Il s’interrompit. La porte venait de se rouvrir, cette fois sous la main de l’archiduchesse Sophie. Elle était très belle dans une robe de taffetas bleu assorti à ses yeux, des perles à son cou et à ses oreilles, mais elle semblait aussi très inquiète.

— Franz, dit-elle après avoir payé d’un sourire saluts et révérences, il me semble que cette conversation dure un peu longtemps. Il ne faut pas donner dans l’invraisemblance…

— … et vous ne voyez pas bien ce que vous auriez pu dire à ces deux dames pendant tout ce temps ? dit le prince en lui baisant la main. Vous avez raison comme toujours mais nous avions terminé. Souffrez cependant que je vous présente la princesse Felicia Orsini et la comtesse Hortense de Lauzargues qui est filleule de mon père et de ma tante Hortense. Cela me paraît la moindre des choses…

— A moi aussi, dit l’archiduchesse en souriant et en tendant ses deux mains sur lesquelles s’inclinèrent les deux femmes. Je suis heureuse de voir autour du duc de Reichstadt des cœurs dévoués. Mais je vous en supplie, prenez bien garde ! Ne le mettez pas en danger !

— Je serai là pour y veiller, s’écria Prokesch, Votre Altesse impériale sait bien qu’elle peut me faire confiance.

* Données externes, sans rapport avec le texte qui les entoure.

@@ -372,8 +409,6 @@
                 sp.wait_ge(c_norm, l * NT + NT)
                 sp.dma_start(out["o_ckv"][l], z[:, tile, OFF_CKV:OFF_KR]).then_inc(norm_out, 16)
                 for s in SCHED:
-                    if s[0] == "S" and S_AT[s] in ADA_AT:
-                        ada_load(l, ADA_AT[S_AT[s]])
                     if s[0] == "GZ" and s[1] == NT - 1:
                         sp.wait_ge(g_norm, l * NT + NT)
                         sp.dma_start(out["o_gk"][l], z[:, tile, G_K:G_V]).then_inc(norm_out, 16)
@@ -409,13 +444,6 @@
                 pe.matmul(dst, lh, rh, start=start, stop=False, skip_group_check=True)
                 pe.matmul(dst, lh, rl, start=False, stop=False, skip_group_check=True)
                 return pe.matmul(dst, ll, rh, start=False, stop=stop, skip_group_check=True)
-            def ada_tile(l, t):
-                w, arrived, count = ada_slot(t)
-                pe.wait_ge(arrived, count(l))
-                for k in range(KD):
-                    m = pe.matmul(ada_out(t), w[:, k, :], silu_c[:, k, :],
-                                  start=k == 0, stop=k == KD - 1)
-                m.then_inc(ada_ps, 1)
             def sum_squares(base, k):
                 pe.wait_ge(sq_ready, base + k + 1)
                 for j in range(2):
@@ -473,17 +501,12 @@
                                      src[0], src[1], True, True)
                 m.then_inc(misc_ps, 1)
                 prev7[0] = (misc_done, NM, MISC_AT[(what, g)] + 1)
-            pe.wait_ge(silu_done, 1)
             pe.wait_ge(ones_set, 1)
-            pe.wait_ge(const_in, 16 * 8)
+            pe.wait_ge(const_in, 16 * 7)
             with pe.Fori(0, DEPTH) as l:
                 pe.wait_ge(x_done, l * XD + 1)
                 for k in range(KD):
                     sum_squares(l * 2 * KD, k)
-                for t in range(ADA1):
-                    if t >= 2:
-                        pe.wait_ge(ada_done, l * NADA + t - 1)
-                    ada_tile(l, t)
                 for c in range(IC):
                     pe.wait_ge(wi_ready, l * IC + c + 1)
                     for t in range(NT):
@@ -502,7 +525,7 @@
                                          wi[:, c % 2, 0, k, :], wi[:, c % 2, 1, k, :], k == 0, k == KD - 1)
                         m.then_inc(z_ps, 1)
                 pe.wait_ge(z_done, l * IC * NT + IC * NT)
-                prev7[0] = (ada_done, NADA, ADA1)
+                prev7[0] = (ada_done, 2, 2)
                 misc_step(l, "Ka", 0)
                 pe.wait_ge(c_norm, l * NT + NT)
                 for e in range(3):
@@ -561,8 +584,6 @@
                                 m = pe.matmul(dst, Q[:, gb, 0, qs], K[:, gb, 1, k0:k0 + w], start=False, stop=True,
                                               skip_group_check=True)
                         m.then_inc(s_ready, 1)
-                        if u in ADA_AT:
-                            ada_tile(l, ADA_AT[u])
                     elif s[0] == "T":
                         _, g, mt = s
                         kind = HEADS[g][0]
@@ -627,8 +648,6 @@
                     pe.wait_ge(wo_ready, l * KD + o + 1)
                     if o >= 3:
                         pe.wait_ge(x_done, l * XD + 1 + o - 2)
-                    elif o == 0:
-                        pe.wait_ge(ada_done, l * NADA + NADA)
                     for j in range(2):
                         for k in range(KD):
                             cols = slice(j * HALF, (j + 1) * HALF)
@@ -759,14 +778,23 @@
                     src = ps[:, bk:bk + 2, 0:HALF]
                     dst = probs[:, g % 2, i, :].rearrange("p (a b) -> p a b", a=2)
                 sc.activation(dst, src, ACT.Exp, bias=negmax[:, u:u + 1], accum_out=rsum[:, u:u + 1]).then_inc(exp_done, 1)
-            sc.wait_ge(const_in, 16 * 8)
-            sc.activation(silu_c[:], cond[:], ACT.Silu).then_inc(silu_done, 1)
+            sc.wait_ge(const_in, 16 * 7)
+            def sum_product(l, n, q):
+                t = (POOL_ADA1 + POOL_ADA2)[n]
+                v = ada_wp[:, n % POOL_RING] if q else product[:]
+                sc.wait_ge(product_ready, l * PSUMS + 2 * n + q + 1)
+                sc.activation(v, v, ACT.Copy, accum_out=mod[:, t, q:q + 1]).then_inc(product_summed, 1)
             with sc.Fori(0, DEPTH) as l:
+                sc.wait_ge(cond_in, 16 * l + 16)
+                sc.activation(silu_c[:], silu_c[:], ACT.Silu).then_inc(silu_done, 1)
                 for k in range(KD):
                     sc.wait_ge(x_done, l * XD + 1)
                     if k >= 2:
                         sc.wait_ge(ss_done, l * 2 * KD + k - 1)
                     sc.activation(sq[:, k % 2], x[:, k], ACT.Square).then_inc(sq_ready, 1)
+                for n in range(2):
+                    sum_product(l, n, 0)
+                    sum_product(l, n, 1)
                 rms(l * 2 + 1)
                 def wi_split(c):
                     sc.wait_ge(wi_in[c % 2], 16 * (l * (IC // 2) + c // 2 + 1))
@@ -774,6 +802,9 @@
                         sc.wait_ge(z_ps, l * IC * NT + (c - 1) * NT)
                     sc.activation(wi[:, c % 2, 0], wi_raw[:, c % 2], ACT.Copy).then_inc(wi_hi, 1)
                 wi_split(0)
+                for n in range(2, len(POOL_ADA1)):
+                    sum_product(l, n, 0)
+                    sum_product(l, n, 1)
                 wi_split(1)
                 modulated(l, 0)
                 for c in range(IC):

— A vous, oui, parce que je vous connais et vous sais sage, mais sans vous je serais moins disposée à aider Franz à nous quitter. Je l’aime moi aussi. Assez pour le vouloir heureux…

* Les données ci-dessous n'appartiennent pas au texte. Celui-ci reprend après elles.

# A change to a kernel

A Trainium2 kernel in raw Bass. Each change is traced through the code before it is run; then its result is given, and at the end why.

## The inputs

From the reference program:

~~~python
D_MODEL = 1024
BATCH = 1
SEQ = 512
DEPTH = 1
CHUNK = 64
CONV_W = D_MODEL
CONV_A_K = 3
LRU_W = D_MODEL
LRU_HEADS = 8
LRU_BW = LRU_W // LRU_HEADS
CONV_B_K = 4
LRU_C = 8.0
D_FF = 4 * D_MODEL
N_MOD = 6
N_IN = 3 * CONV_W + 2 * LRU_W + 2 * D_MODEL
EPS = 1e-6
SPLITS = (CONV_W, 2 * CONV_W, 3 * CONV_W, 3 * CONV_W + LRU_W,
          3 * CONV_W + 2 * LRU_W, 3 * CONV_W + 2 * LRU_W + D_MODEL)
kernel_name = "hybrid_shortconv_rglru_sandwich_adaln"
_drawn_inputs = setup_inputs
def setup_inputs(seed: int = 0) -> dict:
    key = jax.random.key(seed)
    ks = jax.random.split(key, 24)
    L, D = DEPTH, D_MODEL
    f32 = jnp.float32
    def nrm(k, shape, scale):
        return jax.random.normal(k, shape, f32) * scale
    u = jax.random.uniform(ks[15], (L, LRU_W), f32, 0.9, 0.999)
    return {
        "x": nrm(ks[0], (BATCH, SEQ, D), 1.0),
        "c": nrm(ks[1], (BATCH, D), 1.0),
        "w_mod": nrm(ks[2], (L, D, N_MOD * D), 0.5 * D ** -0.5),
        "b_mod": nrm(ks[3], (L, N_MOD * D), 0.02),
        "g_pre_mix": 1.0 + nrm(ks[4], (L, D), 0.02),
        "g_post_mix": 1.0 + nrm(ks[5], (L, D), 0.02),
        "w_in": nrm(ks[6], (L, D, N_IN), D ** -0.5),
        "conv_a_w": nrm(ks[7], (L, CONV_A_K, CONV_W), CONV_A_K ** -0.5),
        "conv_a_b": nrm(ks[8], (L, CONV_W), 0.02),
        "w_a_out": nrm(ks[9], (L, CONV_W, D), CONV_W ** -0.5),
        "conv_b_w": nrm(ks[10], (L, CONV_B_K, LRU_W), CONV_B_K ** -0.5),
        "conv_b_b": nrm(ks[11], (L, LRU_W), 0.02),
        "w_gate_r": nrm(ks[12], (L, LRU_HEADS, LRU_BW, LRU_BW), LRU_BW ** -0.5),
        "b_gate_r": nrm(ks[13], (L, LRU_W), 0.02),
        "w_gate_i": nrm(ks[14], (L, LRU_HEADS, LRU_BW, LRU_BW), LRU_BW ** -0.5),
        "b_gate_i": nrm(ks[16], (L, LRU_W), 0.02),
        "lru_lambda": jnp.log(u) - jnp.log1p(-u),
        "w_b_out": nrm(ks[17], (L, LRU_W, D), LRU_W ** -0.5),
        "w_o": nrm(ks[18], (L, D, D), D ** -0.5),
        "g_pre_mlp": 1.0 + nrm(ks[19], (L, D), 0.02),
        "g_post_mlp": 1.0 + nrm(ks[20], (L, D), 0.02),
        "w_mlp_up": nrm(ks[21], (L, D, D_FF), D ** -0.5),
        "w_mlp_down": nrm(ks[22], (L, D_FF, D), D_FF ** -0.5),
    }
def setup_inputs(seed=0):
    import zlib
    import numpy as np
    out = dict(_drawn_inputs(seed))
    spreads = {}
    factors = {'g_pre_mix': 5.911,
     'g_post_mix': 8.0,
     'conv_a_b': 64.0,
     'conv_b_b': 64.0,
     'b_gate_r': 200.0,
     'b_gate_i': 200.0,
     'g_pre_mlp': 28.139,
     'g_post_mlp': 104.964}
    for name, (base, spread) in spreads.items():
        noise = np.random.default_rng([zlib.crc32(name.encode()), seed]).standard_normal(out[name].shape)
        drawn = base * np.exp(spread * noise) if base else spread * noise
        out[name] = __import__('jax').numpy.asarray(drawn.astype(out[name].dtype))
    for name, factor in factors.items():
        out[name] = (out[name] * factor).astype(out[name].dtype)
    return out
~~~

— Alors Votre Altesse impériale peut nous faire toute confiance, murmura Felicia. L’une comme l’autre nous sommes prêtes à tout sacrifier à… notre empereur !

— Que Dieu vous entende et vous aide ! Vous en aurez grand besoin. A présent, retirez-vous !

Le cœur de Felicia et celui d’Hortense chantaient de joie en rentrant au palais Palm. Il y avait une réception chez la duchesse de Sagan et la Schenkenstrasse était envahie par les équipages ce qui créait un joli tableau plein de couleurs. Wilhelmine avait d’ailleurs invité ses voisines mais, d’un commun accord, celles-ci décidèrent de s’abstenir et firent porter un mot annonçant qu’Hortense était souffrante. Elles ne pouvaient, dans ce salon où fréquentait Metternich, partager leur joie avec qui que ce fût et préféraient la garder pour elles seules afin de mieux la savourer.

On avait deux semaines. Demain il serait temps de prévenir Maria Lipona. Quant à Duchamp, Felicia le mettrait au courant en allant prendre sa leçon comme de coutume. On était en effet convenus, avec le prince et le chevalier, de ne rien changer aux habitudes de vie afin de ne pas éveiller l’attention de la police de Sedlinsky.

— Je propose de boire du champagne pour célébrer l’événement, dit Felicia.

— Nous sommes en carême, objecta Hortense. Nous allons commettre un péché.

C’était vrai. Depuis la fin du carnaval, le carême vidait les salles de bal et remplissait les églises. La réception de Wilhelmine n’était d’ailleurs qu’une simple réunion d’amis mais elle en avait tant que cela prenait tout de suite chez elle des allures de rassemblement.

— Nous allons boire à la foi et à l’espérance. Et puis, même en temps de pénitence, les prêtres mettent du vin blanc dans leur calice…

Et l’on but au retour en France, à l’avènement de Napoléon II, à la réalisation du rêve qui, si peu de temps auparavant, semblait impossible, au bonheur de la France et de l’Italie. Enfin, ajouta Hortense intérieurement, « à mon retour à Combert et à ceux que j’aime ».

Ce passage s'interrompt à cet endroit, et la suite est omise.